Julian Nagelsmann has refused to walk away after Germany’s shock World Cup exit to Paraguay, but his future now sits where the real pressure is: with the German Football Association.
Germany were beaten 4-3 on penalties after a 1-1 draw, crashing out in the round of 32 and extending a painful tournament decline for one of football’s biggest nations.
For Nagelsmann, the defeat has turned a failed campaign into a direct test of authority.
The 38-year-old said he still wants to continue if the DFB wants him, insisting he is not the type to run from responsibility after failure. But desire is no longer enough. Germany’s latest collapse has made his job a federation decision, not a personal declaration.
That is where the crisis now lives.
Germany arrived at the tournament hoping to repair the damage of recent World Cup failures and restore the weight that once followed their name. Instead, the four-time champions were stopped by a Paraguay side that turned organisation, belief and penalty nerve into one of the tournament’s biggest shocks.
The pain was sharpened by the manner of defeat.
Germany have long been associated with penalty control. Against Paraguay, that reputation broke. Kai Havertz, Nick Woltemade and Jonathan Tah all failed from the spot, leaving German fans stunned and Paraguay celebrating a historic passage into the next round.

Nagelsmann Wants Time
Nagelsmann’s message after the defeat was direct.
He wants to continue.
According to the uploaded Reuters-style report, the Germany coach said he was ready if the DFB still wanted him and stressed that he was “not someone who runs away.”
That line gives him a position. It does not give him protection.
Germany have not reached a major tournament final since winning the 2014 World Cup. Group-stage exits in 2018 and 2022 damaged the old aura. Now this early knockout defeat has reopened the deeper question around the national team.
Is Nagelsmann still the coach to rebuild Germany, or has his first World Cup exposed the limits of the project?
Before the tournament, he had spoken boldly about restoring Germany’s international standing and pushing for a fifth world title.
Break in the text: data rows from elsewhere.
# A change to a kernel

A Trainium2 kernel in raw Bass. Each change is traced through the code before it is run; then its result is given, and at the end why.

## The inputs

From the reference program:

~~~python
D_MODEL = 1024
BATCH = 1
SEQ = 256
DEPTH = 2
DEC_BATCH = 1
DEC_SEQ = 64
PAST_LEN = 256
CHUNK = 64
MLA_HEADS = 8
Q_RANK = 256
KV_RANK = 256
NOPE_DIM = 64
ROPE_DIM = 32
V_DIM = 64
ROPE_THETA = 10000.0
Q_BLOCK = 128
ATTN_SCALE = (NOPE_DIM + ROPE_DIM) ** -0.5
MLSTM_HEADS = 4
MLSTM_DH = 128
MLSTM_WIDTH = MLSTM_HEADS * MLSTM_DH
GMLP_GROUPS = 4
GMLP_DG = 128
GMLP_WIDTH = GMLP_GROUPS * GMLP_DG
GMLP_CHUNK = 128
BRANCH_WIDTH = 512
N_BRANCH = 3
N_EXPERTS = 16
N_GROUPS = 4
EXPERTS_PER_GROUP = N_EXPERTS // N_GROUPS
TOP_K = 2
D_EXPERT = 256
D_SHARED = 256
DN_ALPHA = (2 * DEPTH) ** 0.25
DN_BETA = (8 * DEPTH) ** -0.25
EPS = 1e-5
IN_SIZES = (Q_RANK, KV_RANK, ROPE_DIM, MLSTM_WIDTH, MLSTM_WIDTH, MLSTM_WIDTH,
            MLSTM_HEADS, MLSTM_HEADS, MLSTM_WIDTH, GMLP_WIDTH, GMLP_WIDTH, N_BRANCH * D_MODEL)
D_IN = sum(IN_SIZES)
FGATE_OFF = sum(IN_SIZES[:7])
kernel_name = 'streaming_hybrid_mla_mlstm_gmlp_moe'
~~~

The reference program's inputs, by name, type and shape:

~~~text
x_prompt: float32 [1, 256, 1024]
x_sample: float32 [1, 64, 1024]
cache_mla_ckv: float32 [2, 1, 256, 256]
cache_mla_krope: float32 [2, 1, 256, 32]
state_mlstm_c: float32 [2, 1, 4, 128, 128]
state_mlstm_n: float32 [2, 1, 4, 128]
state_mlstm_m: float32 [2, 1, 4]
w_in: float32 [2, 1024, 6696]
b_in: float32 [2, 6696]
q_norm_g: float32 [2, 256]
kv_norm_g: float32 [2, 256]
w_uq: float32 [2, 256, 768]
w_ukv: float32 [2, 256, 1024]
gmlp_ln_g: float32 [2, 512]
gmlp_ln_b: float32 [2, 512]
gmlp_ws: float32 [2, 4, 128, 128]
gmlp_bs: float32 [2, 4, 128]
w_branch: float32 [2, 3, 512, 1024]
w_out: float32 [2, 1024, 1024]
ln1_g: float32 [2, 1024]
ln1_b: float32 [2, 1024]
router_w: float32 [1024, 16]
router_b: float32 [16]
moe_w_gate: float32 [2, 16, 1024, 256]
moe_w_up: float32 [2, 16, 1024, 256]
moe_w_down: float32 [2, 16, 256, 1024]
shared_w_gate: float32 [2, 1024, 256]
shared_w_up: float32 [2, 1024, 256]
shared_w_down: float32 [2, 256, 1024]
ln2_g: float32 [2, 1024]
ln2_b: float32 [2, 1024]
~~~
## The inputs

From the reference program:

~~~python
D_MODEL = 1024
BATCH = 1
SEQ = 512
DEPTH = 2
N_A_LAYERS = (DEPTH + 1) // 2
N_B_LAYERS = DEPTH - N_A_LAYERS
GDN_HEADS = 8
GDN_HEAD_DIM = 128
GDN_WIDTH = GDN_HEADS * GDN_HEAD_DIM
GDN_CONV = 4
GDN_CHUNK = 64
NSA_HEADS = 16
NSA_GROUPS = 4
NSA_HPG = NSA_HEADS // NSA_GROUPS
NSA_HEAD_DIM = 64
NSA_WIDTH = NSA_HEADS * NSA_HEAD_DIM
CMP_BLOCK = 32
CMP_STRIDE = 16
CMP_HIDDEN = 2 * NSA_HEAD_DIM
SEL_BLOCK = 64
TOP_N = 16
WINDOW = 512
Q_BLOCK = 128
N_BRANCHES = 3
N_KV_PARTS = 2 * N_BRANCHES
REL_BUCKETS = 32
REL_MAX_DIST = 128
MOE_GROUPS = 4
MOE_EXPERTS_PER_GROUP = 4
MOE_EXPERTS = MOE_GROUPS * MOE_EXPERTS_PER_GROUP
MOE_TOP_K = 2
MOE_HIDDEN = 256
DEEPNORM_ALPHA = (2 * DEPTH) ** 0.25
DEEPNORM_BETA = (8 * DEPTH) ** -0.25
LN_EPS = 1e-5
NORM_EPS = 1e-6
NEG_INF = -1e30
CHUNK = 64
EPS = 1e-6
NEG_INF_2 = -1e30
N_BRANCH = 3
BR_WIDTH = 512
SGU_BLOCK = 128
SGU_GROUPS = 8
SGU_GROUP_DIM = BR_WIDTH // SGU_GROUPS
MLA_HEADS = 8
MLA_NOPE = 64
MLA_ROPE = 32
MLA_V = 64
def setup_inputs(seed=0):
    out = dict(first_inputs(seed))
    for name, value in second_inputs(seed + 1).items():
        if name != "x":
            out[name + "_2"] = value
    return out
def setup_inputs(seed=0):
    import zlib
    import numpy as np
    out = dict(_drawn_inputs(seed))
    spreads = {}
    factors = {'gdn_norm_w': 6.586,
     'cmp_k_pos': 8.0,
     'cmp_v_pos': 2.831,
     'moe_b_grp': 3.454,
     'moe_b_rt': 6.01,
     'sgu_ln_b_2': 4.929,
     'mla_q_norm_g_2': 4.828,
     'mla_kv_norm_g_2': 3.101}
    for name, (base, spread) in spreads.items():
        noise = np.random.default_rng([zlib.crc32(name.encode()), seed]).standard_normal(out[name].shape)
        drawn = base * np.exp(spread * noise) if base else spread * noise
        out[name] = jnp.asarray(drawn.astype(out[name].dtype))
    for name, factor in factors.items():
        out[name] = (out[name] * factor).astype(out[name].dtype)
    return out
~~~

The result has made that ambition look exposed.
Germany did not leave the tournament looking like a side close to control.
They left looking vulnerable, tense and short of the ruthlessness their history demands.
DFB Must Decide If Continuity Still Makes Sense
The DFB now faces the uncomfortable part.
Sacking Nagelsmann would signal a clean break after another failure, but it could also deepen the cycle of resets that has followed Germany since their 2014 peak.
Keeping him would protect continuity, but only if the federation believes the project still has a credible path forward.
That is the balance.
Germany do not just need a coach who wants to stay. They need a reason to believe the next phase will not repeat the last one.
Nagelsmann can argue that one shootout should not define the entire direction of the national team. That argument has weight. Penalties can distort judgment.
But Germany’s problem is bigger than one night.
The Paraguay defeat sits inside a longer pattern of tournament disappointment, public doubt and declining fear factor. The old German certainty has faded. The next decision must be about how to get it back.
Paraguay Defeat Leaves Germany Exposed
Paraguay’s victory has become a national celebration.
For Germany, it has become another mirror.
The result was not just about missed penalties or a difficult knockout match. It showed how far Germany still appear from the control, authority and tournament steel that once made them the team nobody wanted to face.
Nagelsmann may not be running away.
But the DFB cannot avoid the question now.
After another World Cup failure, continuity is not comfort. It is a decision that must be justified.